Some respondents raised the potential for digital technologies to support wider public legal education about the justice system. Examples such as virtual courtrooms, short videos and animations, educational apps, and podcasts can all help make learning about the justice system more engaging.
Increasing knowledge of the justice system
Respondents had mixed views on who was best placed to increase knowledge of the justice system. Some respondents felt that the government should be providing and funding comprehensive information about the legal system and supporting people to exercise their rights. Others felt that government was not always trusted by people, particularly those challenging decisions made by the state, and therefore third sector organisations were best placed to provide this information and support. Some respondents felt a partnership approach between the government and third sector was the most appropriate way to ensure people can access the information and support they need to understand and navigate the justice system.
Methods for increasing knowledge of the justice system
Respondents highlighted the need for initiatives to improve the public’s baseline understanding of the justice system and increasing knowledge to ensure people can exercise their legal rights when they need to. A range of methods were put forward, including:
- Government information campaigns;
- School curriculum, e.g. via citizenship classes;
- Court open days;
- Community outreach and information targeted to local population needs;
- Social media campaigns;
- Free online learning courses;
- Media educational products, e.g. BBC Ideas;
- Storylines in soap operas;
- Creation of a central justice hub with links to all relevant information in one place;
- Better training for the media on the impact of their reporting;
- Better training for court staff and judiciary on how to support people to navigate the justice system;
- Child-focused education for those with family members in the criminal justice system.

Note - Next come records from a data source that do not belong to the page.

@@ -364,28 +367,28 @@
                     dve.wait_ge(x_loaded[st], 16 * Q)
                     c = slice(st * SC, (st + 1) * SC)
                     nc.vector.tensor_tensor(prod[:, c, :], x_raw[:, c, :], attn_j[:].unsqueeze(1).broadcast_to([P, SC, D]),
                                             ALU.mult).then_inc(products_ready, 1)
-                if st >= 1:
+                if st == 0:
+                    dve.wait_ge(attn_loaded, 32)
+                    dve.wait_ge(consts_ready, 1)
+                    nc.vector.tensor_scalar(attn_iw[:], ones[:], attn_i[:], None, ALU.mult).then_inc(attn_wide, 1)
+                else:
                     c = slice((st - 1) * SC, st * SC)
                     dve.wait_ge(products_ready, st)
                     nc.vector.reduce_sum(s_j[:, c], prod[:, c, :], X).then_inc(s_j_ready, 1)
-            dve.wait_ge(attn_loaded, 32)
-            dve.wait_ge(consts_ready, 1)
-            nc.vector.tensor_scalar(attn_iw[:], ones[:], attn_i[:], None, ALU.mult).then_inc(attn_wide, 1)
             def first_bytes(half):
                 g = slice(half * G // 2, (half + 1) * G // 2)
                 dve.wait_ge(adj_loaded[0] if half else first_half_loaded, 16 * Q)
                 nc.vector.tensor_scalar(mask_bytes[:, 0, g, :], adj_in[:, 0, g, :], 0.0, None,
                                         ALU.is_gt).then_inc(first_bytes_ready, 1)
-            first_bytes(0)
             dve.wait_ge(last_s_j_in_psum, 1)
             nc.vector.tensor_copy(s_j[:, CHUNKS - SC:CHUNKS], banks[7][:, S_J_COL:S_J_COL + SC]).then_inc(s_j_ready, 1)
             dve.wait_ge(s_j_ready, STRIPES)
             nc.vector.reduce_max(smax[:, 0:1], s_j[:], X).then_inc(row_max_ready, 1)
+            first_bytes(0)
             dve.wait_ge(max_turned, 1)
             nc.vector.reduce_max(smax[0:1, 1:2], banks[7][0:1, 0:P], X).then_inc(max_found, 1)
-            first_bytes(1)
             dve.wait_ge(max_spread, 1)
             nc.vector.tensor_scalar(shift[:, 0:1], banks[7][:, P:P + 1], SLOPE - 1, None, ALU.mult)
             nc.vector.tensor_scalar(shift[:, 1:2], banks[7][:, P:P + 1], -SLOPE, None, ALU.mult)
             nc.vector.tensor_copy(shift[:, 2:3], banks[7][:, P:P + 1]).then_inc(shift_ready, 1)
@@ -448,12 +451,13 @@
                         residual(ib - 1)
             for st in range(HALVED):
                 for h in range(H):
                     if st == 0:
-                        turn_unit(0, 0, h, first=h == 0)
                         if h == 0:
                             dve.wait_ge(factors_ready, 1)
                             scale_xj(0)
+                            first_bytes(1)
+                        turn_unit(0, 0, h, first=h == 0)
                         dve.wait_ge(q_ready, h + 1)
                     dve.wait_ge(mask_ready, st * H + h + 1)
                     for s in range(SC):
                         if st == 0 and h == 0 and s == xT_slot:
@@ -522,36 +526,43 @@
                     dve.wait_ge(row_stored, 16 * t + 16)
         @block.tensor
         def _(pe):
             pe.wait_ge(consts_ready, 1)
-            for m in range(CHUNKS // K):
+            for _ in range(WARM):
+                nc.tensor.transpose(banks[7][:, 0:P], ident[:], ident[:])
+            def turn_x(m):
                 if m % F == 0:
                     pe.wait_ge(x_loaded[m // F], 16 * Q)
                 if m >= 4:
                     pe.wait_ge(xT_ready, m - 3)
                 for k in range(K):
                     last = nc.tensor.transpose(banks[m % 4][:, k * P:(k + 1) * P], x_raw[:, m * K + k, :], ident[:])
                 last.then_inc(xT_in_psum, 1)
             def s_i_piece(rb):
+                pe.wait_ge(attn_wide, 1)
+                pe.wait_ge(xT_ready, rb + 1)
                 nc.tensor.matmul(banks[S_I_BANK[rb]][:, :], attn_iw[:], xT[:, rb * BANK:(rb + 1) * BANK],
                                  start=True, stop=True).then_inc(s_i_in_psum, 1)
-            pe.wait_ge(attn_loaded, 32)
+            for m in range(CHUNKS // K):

One respondent cited the 2019 UNODC/UNESCO report ‘Strengthening the Rule of Law through Education’ which includes measures the government could take to ensure a baseline public understanding of the justice system.
Impact Assessment, Equalities and Welsh Language
Impact Assessment
An Impact Assessment has not been prepared for this Call for Evidence response paper as the focus was to gather evidence, rather than consulting on a set of proposals. Responses received to the Call for Evidence will help to inform the production of an Impact Assessment for any future policy proposals.
Equalities
Section 149 of the Equality Act 2010 requires public authorities, including the Ministry
of Justice, to have due regard to the need to:
(a) eliminating discrimination, harassment, victimisation and any other conduct that is prohibited by or under the Equality Act 2010;
(b) advancing equality of opportunity between persons who share a relevant protected characteristic and persons who do not share it;
(c) fostering good relations between persons who share a relevant protected characteristic and persons who do not share it.
An Equality Analysis has not been prepared for this Call for Evidence response paper as the focus was to gather evidence, rather than consulting on a set of proposals. Responses received to the Call for Evidence will help to inform the production of Equality Analysis when considering the likely impacts on people with protected characteristics: disability, race, gender reassignment, age, religion or belief, sex, sexual orientation, pregnancy and maternity, marriage and civil partnership of any future policy proposals.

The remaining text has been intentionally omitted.